WHAT THIS TASK INVOLVES
Below are the entries. Transcribe exactly the lines from the one with "k=63)[:, :, :, 0:TAPS]" through the one with "put = lambda", ends included, and leave out all others.

========

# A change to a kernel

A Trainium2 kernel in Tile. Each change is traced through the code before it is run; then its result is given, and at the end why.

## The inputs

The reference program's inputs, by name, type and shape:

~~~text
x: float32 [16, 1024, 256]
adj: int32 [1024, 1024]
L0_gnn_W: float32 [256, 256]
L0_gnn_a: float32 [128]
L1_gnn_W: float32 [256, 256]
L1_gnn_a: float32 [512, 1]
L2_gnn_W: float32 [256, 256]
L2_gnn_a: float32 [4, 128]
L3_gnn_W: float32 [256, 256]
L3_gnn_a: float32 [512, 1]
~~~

========

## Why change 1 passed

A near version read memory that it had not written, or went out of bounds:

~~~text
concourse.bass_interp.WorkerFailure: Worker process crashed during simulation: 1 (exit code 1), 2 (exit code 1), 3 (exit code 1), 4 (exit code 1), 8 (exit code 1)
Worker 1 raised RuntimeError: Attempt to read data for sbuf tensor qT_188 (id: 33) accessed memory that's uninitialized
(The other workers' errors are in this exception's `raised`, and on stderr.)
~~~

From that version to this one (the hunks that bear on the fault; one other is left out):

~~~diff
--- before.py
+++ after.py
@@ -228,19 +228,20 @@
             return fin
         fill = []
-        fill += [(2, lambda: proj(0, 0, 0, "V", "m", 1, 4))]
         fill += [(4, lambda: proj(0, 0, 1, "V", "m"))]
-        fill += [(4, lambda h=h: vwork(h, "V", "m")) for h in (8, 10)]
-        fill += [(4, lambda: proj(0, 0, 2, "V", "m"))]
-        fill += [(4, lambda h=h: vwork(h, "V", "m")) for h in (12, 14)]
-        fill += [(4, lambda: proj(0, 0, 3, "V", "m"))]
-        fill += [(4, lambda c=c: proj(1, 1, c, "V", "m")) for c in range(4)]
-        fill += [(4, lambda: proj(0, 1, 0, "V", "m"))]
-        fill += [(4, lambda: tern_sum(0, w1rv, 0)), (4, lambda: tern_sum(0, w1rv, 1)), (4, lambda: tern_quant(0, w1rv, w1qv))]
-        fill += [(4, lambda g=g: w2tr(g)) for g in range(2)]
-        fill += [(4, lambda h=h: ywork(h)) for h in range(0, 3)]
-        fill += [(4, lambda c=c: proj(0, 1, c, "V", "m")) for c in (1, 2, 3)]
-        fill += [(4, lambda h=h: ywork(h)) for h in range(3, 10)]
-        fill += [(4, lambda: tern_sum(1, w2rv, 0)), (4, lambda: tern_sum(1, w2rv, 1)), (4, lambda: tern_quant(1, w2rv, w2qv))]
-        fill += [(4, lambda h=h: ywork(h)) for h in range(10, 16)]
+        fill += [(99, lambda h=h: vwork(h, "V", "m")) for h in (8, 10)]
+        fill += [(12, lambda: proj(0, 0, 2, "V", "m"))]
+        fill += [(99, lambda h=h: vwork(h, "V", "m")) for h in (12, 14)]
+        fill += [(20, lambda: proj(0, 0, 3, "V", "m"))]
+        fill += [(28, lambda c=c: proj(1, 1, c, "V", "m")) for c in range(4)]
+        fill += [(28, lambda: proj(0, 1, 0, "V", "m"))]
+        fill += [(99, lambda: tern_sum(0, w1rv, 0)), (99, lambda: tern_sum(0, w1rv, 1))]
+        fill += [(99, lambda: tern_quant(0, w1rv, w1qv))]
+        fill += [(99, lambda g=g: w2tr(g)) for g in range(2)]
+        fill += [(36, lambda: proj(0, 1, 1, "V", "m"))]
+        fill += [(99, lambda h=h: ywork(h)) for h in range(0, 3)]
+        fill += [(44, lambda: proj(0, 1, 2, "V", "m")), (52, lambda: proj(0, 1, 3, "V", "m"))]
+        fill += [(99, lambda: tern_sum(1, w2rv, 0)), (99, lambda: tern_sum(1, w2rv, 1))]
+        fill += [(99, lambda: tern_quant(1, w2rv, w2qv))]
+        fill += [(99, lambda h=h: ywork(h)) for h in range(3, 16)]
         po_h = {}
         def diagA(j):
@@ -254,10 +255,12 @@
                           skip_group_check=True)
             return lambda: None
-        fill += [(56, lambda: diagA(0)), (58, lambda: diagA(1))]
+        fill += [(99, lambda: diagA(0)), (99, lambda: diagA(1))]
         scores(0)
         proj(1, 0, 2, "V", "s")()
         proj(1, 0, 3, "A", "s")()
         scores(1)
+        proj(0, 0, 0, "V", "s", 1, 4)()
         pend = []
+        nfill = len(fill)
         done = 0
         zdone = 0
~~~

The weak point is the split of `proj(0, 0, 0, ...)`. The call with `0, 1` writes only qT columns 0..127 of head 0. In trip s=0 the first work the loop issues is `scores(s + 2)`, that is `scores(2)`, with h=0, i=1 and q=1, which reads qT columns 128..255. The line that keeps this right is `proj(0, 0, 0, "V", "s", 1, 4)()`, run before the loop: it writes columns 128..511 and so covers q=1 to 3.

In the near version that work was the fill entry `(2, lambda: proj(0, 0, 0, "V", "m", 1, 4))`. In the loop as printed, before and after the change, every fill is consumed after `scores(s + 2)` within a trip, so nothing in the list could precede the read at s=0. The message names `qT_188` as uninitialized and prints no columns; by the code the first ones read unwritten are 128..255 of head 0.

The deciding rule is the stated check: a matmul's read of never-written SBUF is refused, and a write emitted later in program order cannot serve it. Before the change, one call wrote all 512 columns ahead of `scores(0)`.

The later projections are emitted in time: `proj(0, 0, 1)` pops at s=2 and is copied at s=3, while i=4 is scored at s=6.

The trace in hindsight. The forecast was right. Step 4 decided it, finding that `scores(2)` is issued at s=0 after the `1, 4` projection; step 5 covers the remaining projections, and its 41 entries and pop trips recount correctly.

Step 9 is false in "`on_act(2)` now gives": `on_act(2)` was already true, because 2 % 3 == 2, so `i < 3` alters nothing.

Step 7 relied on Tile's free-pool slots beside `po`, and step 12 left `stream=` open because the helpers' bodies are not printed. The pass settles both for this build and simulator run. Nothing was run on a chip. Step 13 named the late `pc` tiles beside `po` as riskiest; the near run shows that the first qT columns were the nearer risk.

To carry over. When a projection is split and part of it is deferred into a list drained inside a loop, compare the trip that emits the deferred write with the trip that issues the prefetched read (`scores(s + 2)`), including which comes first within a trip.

========

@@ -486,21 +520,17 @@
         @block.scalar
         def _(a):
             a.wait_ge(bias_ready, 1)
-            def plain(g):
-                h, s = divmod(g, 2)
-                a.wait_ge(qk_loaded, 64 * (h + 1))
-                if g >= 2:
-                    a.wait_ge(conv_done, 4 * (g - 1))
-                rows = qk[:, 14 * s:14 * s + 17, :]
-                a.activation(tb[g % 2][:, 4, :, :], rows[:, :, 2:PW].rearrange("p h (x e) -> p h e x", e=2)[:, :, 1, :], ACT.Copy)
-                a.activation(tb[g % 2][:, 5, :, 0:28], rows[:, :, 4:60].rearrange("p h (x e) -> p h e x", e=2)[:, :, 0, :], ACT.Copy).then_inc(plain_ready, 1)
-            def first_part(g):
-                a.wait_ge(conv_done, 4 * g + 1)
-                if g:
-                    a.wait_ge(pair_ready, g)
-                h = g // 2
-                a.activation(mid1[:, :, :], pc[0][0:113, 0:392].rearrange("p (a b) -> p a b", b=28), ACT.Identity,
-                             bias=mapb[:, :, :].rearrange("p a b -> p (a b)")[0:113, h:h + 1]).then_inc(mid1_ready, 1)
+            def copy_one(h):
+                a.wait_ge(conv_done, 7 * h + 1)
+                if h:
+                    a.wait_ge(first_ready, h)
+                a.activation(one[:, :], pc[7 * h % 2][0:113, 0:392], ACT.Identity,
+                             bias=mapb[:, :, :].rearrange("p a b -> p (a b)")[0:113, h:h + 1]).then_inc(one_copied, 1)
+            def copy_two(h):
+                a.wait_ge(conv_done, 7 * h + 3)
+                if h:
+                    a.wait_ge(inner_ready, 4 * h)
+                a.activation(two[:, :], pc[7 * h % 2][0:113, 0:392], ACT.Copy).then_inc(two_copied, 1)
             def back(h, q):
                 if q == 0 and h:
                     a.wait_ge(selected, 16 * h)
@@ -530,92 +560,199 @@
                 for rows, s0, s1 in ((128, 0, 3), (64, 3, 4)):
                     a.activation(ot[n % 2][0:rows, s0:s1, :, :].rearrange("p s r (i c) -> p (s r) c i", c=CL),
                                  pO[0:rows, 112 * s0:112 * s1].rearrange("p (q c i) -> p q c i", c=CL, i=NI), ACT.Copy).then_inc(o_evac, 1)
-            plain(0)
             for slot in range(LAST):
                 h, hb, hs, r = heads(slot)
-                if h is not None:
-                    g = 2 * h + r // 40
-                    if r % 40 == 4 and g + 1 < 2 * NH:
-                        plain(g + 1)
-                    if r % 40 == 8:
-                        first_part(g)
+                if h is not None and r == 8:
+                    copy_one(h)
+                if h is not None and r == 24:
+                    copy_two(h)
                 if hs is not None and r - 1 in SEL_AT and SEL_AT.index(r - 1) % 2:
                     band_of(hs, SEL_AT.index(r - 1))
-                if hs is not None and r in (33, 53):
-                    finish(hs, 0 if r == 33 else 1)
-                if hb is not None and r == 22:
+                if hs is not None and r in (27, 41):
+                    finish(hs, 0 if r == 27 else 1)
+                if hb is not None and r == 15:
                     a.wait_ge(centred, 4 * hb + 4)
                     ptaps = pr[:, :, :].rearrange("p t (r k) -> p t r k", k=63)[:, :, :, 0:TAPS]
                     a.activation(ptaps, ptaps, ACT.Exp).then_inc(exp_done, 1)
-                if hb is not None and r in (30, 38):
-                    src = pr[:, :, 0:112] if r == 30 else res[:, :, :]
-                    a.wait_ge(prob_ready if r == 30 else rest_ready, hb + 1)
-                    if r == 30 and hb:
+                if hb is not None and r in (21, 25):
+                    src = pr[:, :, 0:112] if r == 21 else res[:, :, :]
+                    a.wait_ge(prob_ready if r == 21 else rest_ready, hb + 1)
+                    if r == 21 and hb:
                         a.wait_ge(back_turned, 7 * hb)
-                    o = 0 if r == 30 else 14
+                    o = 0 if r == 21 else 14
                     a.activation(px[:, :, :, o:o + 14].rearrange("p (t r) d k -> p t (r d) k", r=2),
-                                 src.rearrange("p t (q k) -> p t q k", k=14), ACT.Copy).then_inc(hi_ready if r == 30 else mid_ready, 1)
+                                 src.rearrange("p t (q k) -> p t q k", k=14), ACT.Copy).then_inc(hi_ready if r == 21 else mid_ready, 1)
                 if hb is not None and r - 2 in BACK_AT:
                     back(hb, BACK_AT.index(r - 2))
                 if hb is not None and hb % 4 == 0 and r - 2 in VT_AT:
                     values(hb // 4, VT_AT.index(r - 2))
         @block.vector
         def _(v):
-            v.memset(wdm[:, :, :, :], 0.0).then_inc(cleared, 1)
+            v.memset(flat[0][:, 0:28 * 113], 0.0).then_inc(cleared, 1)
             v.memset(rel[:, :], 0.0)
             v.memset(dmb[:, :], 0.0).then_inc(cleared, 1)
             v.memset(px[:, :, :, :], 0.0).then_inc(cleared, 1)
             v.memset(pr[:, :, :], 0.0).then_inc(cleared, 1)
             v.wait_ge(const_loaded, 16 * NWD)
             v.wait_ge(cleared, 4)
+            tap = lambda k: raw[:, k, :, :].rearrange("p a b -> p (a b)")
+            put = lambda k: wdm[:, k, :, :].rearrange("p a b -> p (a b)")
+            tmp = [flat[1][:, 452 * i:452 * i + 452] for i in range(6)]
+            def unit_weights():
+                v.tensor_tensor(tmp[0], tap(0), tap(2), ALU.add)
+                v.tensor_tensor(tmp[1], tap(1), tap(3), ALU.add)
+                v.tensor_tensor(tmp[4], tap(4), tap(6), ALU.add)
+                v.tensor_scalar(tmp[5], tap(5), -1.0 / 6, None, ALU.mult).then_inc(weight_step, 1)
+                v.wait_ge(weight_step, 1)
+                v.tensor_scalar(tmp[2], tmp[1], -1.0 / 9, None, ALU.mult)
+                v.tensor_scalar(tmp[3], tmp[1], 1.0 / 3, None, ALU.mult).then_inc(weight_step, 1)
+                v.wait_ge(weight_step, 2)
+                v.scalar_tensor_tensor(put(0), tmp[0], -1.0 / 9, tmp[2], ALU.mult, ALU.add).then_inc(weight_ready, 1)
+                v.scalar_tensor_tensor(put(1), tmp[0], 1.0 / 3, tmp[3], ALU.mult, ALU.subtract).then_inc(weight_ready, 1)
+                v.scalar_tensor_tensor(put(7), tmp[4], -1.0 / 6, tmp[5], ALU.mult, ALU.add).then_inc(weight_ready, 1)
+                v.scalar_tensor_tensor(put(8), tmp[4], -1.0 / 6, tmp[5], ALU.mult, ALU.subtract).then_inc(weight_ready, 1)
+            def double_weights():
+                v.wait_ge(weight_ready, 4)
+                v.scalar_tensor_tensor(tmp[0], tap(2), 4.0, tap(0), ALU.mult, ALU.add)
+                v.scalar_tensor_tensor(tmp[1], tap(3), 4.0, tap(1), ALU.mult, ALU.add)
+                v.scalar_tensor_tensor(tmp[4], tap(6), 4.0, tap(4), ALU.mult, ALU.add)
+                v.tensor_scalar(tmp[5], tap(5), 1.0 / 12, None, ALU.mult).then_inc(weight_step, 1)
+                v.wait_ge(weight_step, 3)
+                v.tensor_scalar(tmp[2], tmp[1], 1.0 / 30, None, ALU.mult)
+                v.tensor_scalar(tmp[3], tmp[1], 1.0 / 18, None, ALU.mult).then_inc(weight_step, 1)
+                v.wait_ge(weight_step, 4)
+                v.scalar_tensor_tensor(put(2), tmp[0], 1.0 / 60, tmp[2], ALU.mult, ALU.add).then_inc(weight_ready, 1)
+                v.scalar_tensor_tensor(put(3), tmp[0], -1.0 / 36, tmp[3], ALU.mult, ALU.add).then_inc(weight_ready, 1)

========

RESPONSE FOR THIS EXERCISE
                     ptaps = pr[:, :, :].rearrange("p t (r k) -> p t r k", k=63)[:, :, :, 0:TAPS]
                     a.activation(ptaps, ptaps, ACT.Exp).then_inc(exp_done, 1)
-                if hb is not None and r in (30, 38):
-                    src = pr[:, :, 0:112] if r == 30 else res[:, :, :]
-                    a.wait_ge(prob_ready if r == 30 else rest_ready, hb + 1)
-                    if r == 30 and hb:
+                if hb is not None and r in (21, 25):
+                    src = pr[:, :, 0:112] if r == 21 else res[:, :, :]
+                    a.wait_ge(prob_ready if r == 21 else rest_ready, hb + 1)
+                    if r == 21 and hb:
                         a.wait_ge(back_turned, 7 * hb)
-                    o = 0 if r == 30 else 14
+                    o = 0 if r == 21 else 14
                     a.activation(px[:, :, :, o:o + 14].rearrange("p (t r) d k -> p t (r d) k", r=2),
-                                 src.rearrange("p t (q k) -> p t q k", k=14), ACT.Copy).then_inc(hi_ready if r == 30 else mid_ready, 1)
+                                 src.rearrange("p t (q k) -> p t q k", k=14), ACT.Copy).then_inc(hi_ready if r == 21 else mid_ready, 1)
                 if hb is not None and r - 2 in BACK_AT:
                     back(hb, BACK_AT.index(r - 2))
                 if hb is not None and hb % 4 == 0 and r - 2 in VT_AT:
                     values(hb // 4, VT_AT.index(r - 2))
         @block.vector
         def _(v):
-            v.memset(wdm[:, :, :, :], 0.0).then_inc(cleared, 1)
+            v.memset(flat[0][:, 0:28 * 113], 0.0).then_inc(cleared, 1)
             v.memset(rel[:, :], 0.0)
             v.memset(dmb[:, :], 0.0).then_inc(cleared, 1)
             v.memset(px[:, :, :, :], 0.0).then_inc(cleared, 1)
             v.memset(pr[:, :, :], 0.0).then_inc(cleared, 1)
             v.wait_ge(const_loaded, 16 * NWD)
             v.wait_ge(cleared, 4)
+            tap = lambda k: raw[:, k, :, :].rearrange("p a b -> p (a b)")
+            put = lambda k: wdm[:, k, :, :].rearrange("p a b -> p (a b)")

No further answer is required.